И этого оказалось достаточно. Не было никакого преклонения колен или рабского приветствия – они держались прямо. Но теперь в них была одна решимость.

Убедившись, что все уверились в тождественности Хула Хаджи, Морахи Ваджа достал большую карту Мендишара и повесил ее на стене. Он обрисовал нашу стратегию и предложил тактику при соответствующих условиях. Местные лидеры задали вопросы – очень продуманные и по существу, – и мы ответили им. Когда мы не могли сразу ответить конкретно, мы выносили вопросы на обсуждение.

С подобными людьми, подумал я, выступившими против беспечных приоза, захватить и вырвать у Джевара Бару похищенную им власть будет не так уж трудно.

Но чувство беспокойства не покидало меня. Я не мог избавиться от него. Я постоянно был настороже, опасливо оглядываясь вокруг, положив руки на меч.

В зал принесли обед, и мы поели, беседуя, потому что нельзя было терять времени.
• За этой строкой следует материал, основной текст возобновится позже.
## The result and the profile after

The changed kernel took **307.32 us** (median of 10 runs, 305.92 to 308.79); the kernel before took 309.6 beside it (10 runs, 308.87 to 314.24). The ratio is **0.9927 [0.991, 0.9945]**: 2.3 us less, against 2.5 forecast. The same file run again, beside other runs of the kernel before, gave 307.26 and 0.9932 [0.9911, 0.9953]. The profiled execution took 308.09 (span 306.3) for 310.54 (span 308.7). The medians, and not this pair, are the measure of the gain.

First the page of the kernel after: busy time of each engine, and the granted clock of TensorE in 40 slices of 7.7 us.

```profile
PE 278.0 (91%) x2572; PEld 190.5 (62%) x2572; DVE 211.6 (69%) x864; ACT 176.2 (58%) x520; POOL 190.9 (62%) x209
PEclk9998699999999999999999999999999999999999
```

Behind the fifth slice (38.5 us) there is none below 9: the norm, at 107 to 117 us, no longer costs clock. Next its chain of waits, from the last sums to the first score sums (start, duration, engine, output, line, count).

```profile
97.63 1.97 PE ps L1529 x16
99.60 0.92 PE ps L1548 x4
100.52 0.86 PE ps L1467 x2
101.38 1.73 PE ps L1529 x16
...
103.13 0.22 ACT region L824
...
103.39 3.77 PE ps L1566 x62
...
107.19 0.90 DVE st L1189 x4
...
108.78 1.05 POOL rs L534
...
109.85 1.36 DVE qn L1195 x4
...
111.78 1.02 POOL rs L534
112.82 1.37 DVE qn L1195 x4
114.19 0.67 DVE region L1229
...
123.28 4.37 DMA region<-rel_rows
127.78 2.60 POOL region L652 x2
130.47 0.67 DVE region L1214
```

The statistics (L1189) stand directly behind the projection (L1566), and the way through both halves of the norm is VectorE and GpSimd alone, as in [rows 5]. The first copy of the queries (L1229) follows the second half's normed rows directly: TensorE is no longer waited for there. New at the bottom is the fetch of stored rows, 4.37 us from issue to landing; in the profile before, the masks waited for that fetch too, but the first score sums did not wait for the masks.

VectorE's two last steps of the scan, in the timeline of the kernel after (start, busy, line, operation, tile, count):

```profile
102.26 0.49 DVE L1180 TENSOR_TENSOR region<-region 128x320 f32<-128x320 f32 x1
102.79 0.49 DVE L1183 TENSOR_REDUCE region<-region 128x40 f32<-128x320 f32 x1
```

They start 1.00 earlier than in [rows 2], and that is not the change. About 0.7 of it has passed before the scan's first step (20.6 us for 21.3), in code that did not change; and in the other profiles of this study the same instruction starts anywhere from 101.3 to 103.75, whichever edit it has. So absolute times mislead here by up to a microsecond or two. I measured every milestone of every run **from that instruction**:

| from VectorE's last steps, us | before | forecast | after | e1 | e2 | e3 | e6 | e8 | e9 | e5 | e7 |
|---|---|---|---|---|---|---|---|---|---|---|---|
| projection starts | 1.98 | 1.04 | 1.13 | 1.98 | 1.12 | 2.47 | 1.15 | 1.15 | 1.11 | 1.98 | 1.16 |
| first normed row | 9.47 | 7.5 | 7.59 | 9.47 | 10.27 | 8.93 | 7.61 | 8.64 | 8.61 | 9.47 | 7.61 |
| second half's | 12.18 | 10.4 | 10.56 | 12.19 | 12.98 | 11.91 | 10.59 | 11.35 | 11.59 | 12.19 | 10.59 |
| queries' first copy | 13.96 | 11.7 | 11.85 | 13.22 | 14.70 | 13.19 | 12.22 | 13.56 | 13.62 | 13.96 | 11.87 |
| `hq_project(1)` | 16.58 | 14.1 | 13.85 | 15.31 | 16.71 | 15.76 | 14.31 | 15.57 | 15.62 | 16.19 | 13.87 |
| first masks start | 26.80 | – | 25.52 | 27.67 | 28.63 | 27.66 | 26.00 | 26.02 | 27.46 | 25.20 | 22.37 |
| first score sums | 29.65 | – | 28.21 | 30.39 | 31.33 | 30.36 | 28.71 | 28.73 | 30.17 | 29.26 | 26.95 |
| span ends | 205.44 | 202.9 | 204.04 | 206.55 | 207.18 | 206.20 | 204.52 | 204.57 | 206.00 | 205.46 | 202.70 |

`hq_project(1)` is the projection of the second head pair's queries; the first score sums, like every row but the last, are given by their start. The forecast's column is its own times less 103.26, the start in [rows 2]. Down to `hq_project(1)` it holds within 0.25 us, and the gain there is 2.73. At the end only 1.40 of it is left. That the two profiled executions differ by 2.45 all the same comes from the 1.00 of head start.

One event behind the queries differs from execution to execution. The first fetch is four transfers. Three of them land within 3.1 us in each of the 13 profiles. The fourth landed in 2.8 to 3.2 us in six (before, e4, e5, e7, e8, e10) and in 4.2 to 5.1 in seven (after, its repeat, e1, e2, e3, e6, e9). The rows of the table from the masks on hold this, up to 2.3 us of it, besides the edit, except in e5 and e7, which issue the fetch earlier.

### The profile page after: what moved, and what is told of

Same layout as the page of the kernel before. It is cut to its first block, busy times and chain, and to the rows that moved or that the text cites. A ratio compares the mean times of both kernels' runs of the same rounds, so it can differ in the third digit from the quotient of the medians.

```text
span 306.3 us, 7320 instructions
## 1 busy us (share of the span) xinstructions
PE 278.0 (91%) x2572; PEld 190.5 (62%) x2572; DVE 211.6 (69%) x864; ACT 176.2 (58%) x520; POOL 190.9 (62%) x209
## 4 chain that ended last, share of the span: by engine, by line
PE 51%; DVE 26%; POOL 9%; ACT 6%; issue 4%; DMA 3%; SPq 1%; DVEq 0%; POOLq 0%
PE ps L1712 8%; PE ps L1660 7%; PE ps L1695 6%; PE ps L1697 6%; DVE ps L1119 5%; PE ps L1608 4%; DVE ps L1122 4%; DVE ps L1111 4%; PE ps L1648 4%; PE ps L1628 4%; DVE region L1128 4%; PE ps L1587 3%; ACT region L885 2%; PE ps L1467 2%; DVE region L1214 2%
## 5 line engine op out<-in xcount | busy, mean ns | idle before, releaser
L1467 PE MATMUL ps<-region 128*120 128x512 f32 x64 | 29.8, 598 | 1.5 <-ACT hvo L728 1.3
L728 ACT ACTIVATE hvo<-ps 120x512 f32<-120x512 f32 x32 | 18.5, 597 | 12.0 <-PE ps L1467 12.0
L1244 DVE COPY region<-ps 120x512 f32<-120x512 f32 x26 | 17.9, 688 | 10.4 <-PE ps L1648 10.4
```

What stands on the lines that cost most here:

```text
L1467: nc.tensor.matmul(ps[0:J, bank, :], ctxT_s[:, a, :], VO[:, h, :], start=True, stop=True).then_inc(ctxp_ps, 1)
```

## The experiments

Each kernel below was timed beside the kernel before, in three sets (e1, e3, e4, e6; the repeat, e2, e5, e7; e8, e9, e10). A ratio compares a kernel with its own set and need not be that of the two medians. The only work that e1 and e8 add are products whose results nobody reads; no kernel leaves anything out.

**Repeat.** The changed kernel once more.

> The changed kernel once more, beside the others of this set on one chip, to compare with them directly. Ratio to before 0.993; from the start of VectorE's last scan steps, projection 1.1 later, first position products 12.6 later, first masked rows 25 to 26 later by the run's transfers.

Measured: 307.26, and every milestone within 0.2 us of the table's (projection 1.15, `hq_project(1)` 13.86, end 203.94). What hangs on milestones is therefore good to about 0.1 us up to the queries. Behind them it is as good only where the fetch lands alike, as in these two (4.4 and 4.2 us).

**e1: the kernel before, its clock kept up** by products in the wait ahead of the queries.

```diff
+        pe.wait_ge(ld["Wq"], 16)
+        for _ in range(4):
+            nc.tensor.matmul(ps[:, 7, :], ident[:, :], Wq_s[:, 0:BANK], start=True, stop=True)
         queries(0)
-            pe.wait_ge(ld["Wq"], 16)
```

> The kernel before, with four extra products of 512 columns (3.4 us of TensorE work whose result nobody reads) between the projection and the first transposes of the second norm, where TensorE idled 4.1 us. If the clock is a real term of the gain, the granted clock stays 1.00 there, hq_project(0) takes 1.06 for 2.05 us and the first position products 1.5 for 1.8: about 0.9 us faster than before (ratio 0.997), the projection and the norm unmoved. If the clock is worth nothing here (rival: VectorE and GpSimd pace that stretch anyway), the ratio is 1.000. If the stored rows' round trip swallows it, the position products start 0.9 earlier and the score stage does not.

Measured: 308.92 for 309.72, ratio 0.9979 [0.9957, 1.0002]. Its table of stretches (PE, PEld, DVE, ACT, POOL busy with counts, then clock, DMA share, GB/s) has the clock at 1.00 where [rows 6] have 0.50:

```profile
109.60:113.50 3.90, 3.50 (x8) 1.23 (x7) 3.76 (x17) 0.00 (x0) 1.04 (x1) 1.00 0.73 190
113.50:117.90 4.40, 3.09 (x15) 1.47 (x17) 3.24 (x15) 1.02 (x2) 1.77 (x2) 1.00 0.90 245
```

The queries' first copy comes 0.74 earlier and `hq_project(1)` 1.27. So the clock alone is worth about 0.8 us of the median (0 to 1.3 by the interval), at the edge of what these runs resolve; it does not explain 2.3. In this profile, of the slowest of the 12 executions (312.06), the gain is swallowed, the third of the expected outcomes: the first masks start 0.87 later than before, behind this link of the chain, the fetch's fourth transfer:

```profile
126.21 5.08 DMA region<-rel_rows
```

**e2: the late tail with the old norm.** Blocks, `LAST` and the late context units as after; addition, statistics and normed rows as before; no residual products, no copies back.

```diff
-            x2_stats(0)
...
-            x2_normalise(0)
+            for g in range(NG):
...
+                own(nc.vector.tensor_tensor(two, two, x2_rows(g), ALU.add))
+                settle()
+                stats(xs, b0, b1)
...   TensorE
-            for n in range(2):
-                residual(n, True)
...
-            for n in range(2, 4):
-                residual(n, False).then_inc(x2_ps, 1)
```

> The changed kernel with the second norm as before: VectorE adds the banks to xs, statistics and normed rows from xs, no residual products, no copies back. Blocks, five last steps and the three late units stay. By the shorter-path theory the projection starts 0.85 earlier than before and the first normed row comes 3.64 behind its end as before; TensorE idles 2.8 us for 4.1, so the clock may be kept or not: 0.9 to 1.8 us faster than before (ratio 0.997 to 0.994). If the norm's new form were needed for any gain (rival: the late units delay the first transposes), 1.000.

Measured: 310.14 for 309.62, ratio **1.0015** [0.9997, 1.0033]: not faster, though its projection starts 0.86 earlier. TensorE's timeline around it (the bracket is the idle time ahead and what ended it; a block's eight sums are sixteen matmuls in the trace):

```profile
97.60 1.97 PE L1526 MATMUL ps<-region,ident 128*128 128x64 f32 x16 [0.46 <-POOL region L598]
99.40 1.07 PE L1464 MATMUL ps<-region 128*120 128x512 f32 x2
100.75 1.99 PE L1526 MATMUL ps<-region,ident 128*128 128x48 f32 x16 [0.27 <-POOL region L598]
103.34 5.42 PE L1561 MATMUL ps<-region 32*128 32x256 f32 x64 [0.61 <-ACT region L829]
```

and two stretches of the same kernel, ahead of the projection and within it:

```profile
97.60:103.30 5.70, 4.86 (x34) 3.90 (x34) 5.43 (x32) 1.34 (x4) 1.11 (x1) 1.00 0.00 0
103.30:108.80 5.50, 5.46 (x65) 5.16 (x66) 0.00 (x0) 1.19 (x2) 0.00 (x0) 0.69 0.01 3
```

В полдень общий разговор был окончен и обсуждались детали, как лучше всего использовать небольшие группы людей с боевым опытом, как использовать отдельных людей – местных чемпионов по метанию копий и так далее.

К вечеру большинство из нас было уверено, что в день нападения – через три дня – мы победим!

Но мы так и не произвели этого нападения.

Вместо этого на закате они напали на нас.

Они обрушились на деревню со всех сторон, они безнадежно превосходили нас в численности и вооружении.

Они пошли в атаку верхом на дахарах, сверкая доспехами в умирающем свете солнца – с развевающимися плюмажами, с блестевшими копьями, щитами, мечами, булавами и топорами.

Шум был ужасающий, его дополнял вой кровожадных людей, наслаждавшихся предвкушением стереть с лица земли деревню, мужчин, женщин и детей.

Это был крик росомахи, добравшейся до горла человека. Это был крик, предназначенный вселить ужас в сердца женщин и детей. Он вселил страх и в сердца храбрых мужчин. Это был крик безжалостный, злорадный и победоносный.

Это был крик человека–охотника на человека–дичь.

Мы увидели их скачущими по улицам и разящими все, что передвигалось. Жестокое веселье было на их лицах, оно не поддается описанию. Я видел, как погибла женщина, прижимающая к себе ребенка. Ее голова была отрублена, а ребенок был насажен на пику. Я увидел мужчину, пытавшегося защититься от четырех всадников и павшего с воплем ярости и ненависти.

Это был кошмар.

Как это случилось? Было ясно, что нас предали. Это были приоза, вне всякого сомнений.

Мы выступили на улицы, стоя плечом к плечу, и встретили налетевших на нас диких всадников.

Это был конец всему. С нашей смертью народ останется без лидеров. Даже если некоторые спасутся, их будет недостаточно для того, чтобы поднять восстание сколь–нибудь приличных масштабов.

Кто же нас предал?

Я не мог понять этого. Конечно же, один из этих деревенских вождей, людей гордых и честных, даже сейчас гибнувших в атаке приоза.

Пока мы сражались, наступила ночь – но не было темноты, потому что поле битвы освещали подожженные дома.

Если у меня и были сомнения, что Хул Хаджи преувеличил жестокость тирана и его избранных сторонников, то они быстро рассеялись. Никогда я не видел такого садизма, демонстрируемого одной частью расы по отношению к другой.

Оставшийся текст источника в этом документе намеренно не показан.